Fred Kaplan, who wasn’t involved in the new study, hailed it as a “landmark” in a commentary he wrote with colleagues for the International Fibrodysplasia Ossificans Progressiva Assocation. But there are still many challenges scientists will have to face before activin A can become an effective drug for FOP.
For one thing, researchers have to see if it works as well in people as it does in mice. But because people with FOP are so sensitive to injuries (even a muscle injection can trigger a new bone), regular human trials won’t work. Fortunately, Kaplan and his colleagues have discovered that they can harvest bone-generating stem cells out of baby teeth from children with FOP. So they’re now trying to replicate the activin A studies with these cells.
Setting aside the possible medical potential of this research, it drives home just how mysterious rare diseases can be. FOP might seem like it should be a simple disease to treat. After all, it’s caused by a single mutation to a single gene.

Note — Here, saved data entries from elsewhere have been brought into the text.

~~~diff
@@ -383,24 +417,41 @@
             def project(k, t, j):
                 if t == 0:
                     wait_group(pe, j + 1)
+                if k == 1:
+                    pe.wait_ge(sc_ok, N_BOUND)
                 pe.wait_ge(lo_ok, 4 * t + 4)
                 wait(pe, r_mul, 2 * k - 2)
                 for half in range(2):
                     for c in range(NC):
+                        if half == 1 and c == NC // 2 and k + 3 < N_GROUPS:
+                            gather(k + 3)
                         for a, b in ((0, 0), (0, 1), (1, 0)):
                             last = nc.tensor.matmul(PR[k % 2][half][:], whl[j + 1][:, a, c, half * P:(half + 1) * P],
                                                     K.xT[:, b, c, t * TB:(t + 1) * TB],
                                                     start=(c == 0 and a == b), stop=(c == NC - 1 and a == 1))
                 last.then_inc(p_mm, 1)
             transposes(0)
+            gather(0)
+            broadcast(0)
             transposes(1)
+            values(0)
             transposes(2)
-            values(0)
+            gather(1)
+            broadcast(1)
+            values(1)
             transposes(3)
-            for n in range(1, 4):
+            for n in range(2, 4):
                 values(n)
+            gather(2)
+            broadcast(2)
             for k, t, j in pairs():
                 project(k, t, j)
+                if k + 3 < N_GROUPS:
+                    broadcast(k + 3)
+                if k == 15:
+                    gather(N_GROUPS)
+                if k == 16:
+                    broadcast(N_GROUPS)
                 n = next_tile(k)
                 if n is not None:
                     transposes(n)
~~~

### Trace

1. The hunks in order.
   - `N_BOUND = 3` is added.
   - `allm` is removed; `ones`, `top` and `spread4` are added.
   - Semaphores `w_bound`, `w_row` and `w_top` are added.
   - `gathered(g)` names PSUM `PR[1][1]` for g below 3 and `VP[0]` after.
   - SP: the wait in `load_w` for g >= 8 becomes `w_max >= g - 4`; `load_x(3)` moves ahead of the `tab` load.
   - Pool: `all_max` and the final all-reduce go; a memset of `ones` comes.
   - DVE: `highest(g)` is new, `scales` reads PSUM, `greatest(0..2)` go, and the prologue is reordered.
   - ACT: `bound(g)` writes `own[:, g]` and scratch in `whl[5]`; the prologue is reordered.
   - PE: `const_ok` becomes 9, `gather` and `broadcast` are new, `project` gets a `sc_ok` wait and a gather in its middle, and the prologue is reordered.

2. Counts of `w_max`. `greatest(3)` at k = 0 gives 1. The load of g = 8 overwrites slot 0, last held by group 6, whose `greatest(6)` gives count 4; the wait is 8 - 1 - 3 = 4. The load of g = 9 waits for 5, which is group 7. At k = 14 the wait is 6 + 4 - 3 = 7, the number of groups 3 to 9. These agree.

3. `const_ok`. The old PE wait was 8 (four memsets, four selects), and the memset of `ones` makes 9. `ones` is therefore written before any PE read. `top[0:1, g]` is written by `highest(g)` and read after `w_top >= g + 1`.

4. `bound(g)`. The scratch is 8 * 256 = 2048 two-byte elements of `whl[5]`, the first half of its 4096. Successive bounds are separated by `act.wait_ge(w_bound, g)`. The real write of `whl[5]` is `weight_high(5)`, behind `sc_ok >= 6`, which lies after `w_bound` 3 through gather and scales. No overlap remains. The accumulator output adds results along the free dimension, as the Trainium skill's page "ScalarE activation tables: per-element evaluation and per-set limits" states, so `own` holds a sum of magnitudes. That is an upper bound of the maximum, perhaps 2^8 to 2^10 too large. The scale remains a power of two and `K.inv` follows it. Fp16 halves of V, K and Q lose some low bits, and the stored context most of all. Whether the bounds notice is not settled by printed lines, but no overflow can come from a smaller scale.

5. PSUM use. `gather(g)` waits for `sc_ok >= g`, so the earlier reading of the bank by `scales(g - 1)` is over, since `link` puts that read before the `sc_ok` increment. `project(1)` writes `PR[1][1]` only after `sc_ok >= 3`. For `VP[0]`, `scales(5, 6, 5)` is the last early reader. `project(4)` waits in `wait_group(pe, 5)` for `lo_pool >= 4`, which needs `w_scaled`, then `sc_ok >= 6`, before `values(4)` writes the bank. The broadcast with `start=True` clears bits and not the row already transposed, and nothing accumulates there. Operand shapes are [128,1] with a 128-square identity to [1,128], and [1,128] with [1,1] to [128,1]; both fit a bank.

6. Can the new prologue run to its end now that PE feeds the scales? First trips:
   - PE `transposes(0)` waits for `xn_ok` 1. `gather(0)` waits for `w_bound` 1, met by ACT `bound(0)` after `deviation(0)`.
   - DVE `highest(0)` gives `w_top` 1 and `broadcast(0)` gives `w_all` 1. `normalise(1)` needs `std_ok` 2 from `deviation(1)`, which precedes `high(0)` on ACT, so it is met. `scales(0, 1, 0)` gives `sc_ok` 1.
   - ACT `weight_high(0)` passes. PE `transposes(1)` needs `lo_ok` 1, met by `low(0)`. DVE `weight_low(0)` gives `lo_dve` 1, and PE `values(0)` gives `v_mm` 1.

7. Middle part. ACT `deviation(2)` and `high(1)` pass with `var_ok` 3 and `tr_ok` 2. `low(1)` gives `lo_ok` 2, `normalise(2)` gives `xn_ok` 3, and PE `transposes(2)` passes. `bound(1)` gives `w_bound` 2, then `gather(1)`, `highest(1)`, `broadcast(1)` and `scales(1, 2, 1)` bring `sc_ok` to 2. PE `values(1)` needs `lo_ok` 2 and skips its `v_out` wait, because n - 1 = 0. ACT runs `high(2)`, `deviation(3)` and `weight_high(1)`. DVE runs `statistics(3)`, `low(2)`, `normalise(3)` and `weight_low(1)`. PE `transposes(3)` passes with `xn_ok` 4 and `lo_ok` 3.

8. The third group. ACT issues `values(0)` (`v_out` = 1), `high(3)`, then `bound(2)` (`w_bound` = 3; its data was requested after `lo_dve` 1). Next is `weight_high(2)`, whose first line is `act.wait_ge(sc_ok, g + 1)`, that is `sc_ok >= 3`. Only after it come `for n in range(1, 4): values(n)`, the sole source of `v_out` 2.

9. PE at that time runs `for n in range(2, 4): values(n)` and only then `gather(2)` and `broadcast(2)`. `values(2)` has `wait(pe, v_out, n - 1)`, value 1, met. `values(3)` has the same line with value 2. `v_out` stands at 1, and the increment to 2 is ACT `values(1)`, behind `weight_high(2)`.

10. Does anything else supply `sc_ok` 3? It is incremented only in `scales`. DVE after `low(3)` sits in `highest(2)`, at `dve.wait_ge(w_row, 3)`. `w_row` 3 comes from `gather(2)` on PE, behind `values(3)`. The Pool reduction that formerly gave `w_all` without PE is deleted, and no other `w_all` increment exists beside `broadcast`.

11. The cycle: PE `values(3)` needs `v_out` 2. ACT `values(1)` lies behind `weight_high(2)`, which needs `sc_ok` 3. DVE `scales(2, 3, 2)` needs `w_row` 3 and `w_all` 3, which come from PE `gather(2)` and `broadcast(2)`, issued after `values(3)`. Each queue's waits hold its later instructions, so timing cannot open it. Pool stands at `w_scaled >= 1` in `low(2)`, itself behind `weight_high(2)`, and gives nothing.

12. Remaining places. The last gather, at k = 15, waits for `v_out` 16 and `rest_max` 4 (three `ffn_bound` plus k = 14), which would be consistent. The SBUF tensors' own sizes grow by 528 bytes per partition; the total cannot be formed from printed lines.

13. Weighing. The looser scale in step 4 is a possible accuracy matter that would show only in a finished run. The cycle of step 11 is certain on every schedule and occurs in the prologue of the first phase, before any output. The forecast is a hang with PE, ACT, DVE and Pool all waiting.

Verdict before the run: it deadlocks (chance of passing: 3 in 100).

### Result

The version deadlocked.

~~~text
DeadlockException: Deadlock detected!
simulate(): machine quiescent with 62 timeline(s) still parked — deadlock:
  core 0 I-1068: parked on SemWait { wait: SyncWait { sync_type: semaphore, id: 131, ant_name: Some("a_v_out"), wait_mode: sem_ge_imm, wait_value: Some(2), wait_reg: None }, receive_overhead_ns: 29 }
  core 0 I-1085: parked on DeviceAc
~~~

But it’s actually fiendishly complex, because it disturbs an intricate web of chemical reactions that our bodies use to grow muscles and bones. The search for a cure for FOP has been going on for over a quarter of a century, and yet no one thought to consider activin A. A normal version of ACVR1 doesn’t relay activin A’s messages. And so no one even guessed that a mutant version would.
“As Alfred Hitchcock demonstrated with clarity,” Kaplan and his colleagues write, “the best way to conceal reality is to hide critical clues in broad daylight.”